Chapter 1
With a supreme effort, Michael Selwyn Barton opened one sensationally bloodshot eye.
In a series of weak, random twitches, it tried to focus on some of the pale, shadowy shapes within the room.
But the sad fact was, the images received on his retina could not be transmitted to what was left of his brain. The power simply wasn’t available. His eye, having performed well above the level that could be expected of any reasonable organ, closed again, pulsating rather violently, as his eyelashes met.
Even a man on a galloping something, though that would have been a rare event inside Mick’s tiny, lino-clad Soho office, could have seen he must have been happier at other times in his life.
A grubby string vest, faded British Film Institute underpants and black socks with holes in the toes were bad enough, but there must have been an additional destructive force in play.
There was.
The previous evening, there had been a celebration. Mick had downed three pints in an hour - and this was the apocalyptic result. It was, without doubt, his own fault. He didn’t normally drink sherry.
However, despite appearances, he was clinging to life. A few moments after the eyelid adventure, he began dreaming a pleasant dream, featuring beautiful, soft-focus images, probably shot on HDV Progressive, of the Dan Dare mobile which had once hung over his cot.
He snuggled his substantial bulk down into the office hammock, and moved to an even deeper comatose level. This was helped, no doubt, by the warmth generated as he began peeing gently, but steadily, into his unwashed, unloved underpants.
Directly below the hammock, was an old oak desk with a beautiful, antique, green leather embossed surface, across which, lay, face up, another body - pale, thin, semi-naked, unshaven and completely rigid. Partly-eaten slices of microwaved pizza were stuck to his bare chest, and the whole ensemble was finished off with Y-fronts that were too large and a pair of threadbare tartan slippers. If this body had not passed through death’s door, it had certainly been fumbling with the keys trying to find the keyhole.
Two things were immediately obvious. The body - which, on more formal occasions, was known as James Redfern Chartwell - had been poorly. And it had rolled over in the night. The clues were obvious - a multi-coloured selection of plastic-coated, paper clips attached to its face by a thin, encrusted layer of something nasty.
The hammock was obviously not designed to be peed into, and, after about twenty minutes, the cotton-polyester blend was breached. Steady drips of urine, no doubt with a similar composition to an illegal discharge from a secret Albanian nuclear facility, began to fall.
They fell through an atmosphere polluted by the unsavoury odour of regurgitated lamb vindaloo, stale alcohol and uncontrolled gaseous emissions, and began anointing the head of the body on the desk.
Neither of them stirred.
At least, not for another three hours.
It was around midday when, in a voice that came from the bottom of a deep well, Mick turned in his hammock and called out, ‘‘Ere Jim.’

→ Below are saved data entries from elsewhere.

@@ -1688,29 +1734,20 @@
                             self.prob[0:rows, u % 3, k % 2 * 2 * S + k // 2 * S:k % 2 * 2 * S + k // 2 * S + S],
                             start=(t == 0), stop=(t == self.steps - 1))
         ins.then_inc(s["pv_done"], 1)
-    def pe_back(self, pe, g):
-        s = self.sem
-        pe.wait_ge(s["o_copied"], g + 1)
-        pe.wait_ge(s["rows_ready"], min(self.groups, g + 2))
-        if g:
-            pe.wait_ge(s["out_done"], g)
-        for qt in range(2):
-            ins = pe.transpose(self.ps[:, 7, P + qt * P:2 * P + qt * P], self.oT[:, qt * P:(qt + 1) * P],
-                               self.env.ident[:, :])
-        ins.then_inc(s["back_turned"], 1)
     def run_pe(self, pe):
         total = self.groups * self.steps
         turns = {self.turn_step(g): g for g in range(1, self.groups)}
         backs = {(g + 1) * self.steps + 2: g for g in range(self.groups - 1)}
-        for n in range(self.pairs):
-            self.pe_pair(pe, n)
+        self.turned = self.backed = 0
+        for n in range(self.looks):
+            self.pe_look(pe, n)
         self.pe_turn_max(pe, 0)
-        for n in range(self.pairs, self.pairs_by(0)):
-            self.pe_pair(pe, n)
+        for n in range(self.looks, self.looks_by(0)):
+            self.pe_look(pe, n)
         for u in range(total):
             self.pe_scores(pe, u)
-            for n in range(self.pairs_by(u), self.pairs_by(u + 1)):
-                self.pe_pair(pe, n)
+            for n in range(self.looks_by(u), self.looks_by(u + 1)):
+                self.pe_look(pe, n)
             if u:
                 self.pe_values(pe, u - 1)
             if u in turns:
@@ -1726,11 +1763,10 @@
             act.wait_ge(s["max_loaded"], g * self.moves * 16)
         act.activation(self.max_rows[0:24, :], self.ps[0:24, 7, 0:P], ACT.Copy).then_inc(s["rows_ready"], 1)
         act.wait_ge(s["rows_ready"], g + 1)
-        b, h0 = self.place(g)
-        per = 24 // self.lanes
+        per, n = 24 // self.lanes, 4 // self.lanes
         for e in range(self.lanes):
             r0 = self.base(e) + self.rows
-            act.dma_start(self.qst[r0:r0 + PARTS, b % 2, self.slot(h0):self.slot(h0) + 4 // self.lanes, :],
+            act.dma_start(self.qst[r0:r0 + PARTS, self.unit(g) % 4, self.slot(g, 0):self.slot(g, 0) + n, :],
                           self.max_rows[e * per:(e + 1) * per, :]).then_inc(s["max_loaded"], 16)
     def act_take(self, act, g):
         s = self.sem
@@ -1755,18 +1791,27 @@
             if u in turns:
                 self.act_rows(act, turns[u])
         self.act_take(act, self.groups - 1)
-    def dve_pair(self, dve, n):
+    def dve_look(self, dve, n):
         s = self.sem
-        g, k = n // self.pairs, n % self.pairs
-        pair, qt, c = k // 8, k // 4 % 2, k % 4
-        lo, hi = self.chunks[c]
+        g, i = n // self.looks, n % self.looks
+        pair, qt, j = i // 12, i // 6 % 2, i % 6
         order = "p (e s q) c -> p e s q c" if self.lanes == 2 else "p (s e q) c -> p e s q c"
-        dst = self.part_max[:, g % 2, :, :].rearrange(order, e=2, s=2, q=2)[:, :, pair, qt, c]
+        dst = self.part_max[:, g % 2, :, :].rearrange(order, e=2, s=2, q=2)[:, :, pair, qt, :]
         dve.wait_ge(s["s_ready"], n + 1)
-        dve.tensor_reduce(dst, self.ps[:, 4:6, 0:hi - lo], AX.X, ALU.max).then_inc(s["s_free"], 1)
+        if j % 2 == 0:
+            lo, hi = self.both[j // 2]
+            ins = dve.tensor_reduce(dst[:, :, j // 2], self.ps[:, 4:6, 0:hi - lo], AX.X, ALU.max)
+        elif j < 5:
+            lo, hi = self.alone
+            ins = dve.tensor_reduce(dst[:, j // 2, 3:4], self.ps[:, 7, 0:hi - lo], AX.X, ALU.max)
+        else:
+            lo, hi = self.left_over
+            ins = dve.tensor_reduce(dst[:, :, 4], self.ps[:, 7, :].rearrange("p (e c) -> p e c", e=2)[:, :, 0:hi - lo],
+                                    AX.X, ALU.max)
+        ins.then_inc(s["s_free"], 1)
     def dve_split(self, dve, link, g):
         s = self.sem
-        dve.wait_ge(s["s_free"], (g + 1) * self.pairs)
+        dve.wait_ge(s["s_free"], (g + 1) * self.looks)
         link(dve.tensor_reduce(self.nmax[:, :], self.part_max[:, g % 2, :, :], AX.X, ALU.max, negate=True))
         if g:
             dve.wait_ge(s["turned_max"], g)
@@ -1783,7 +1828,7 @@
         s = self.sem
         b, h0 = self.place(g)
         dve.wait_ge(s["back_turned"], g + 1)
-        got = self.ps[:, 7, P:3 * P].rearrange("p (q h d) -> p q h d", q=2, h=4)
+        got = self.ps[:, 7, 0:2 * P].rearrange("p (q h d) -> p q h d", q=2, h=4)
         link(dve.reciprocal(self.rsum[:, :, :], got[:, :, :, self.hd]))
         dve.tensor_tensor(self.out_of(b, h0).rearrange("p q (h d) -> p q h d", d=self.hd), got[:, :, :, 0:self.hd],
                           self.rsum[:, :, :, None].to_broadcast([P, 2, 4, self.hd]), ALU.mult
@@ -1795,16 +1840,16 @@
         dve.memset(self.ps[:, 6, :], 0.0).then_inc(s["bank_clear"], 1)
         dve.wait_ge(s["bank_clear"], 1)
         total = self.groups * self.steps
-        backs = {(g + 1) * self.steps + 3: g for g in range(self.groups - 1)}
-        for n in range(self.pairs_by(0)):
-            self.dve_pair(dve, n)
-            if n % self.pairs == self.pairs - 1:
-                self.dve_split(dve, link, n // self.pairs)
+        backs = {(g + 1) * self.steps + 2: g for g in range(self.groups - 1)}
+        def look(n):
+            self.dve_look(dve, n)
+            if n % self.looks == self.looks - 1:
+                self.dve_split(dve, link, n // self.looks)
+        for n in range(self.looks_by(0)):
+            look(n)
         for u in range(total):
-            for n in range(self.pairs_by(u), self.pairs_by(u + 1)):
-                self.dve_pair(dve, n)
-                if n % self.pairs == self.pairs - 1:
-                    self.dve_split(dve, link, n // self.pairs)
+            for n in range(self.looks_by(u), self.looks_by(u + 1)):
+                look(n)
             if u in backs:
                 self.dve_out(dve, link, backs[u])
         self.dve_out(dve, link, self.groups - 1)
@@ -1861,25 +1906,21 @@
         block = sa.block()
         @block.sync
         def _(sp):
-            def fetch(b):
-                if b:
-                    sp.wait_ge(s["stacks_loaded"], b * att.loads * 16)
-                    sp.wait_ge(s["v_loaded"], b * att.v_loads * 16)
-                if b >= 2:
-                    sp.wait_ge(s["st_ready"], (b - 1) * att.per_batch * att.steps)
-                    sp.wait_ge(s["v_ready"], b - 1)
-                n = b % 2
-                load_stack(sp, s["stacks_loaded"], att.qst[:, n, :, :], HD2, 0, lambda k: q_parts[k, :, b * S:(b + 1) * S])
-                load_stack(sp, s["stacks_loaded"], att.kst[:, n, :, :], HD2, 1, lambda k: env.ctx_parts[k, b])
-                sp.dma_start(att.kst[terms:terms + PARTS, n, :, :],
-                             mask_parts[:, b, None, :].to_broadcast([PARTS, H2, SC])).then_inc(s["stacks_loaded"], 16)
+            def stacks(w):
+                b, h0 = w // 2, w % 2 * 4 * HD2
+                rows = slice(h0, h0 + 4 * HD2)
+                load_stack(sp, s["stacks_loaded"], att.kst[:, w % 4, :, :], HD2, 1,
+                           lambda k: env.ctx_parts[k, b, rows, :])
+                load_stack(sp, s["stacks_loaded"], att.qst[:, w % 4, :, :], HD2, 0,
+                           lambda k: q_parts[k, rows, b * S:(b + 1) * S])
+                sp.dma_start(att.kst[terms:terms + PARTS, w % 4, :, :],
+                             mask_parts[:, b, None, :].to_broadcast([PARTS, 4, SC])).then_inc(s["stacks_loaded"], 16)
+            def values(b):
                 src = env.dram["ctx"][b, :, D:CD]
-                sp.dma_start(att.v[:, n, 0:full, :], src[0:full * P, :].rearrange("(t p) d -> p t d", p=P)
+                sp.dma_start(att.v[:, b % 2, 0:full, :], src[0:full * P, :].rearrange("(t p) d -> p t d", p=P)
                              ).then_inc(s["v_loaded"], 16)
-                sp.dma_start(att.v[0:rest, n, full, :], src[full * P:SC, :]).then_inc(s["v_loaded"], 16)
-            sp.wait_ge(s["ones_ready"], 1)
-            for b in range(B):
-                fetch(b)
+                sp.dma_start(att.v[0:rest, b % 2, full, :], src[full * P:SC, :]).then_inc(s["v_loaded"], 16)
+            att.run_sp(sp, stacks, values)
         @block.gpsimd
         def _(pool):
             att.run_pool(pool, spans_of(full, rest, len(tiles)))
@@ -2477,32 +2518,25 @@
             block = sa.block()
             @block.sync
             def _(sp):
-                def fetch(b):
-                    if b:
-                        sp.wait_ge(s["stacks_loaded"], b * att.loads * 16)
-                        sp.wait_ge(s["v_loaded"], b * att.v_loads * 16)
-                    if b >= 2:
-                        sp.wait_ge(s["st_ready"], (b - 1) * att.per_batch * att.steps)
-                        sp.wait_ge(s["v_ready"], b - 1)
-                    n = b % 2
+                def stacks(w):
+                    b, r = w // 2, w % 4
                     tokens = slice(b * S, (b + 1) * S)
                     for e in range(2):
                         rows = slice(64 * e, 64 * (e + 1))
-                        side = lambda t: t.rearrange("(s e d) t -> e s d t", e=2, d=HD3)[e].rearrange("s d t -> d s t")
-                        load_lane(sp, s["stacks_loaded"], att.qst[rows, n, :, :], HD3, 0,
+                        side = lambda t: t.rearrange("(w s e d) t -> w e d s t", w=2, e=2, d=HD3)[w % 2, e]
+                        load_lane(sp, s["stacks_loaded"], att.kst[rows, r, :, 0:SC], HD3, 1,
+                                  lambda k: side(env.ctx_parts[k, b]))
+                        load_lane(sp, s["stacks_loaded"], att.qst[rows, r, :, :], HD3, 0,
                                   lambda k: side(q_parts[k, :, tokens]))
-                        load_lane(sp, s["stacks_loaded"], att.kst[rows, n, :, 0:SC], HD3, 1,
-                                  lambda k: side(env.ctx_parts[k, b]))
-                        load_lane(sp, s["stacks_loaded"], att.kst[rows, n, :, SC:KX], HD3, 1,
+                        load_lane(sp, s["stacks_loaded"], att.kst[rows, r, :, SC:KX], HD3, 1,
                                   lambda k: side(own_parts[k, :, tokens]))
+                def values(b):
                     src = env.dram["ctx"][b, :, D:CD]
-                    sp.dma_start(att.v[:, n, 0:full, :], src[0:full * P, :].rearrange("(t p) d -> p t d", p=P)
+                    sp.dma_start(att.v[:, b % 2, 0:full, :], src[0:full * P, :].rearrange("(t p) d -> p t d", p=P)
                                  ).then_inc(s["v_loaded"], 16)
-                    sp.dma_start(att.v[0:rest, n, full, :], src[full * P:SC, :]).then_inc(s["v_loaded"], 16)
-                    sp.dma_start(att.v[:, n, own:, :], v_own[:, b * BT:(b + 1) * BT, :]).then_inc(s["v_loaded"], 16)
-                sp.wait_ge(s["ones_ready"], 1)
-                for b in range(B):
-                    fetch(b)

There was no reply, but Mick was undeterred. There was important information to impart.
‘‘Ere Jim,’ he repeated. And, with as much dignity as he could muster, announced, ‘my scrotum smells of kippers.’
What was left of Jim’s intellect must have been stirred, because he responded. His voice sounded as though it came from a mouth stuffed with wet cardboard.
‘Is that Manx kippers or Scottish kippers? When you’re talking personal hygiene, Michael, it’s important to be precise.’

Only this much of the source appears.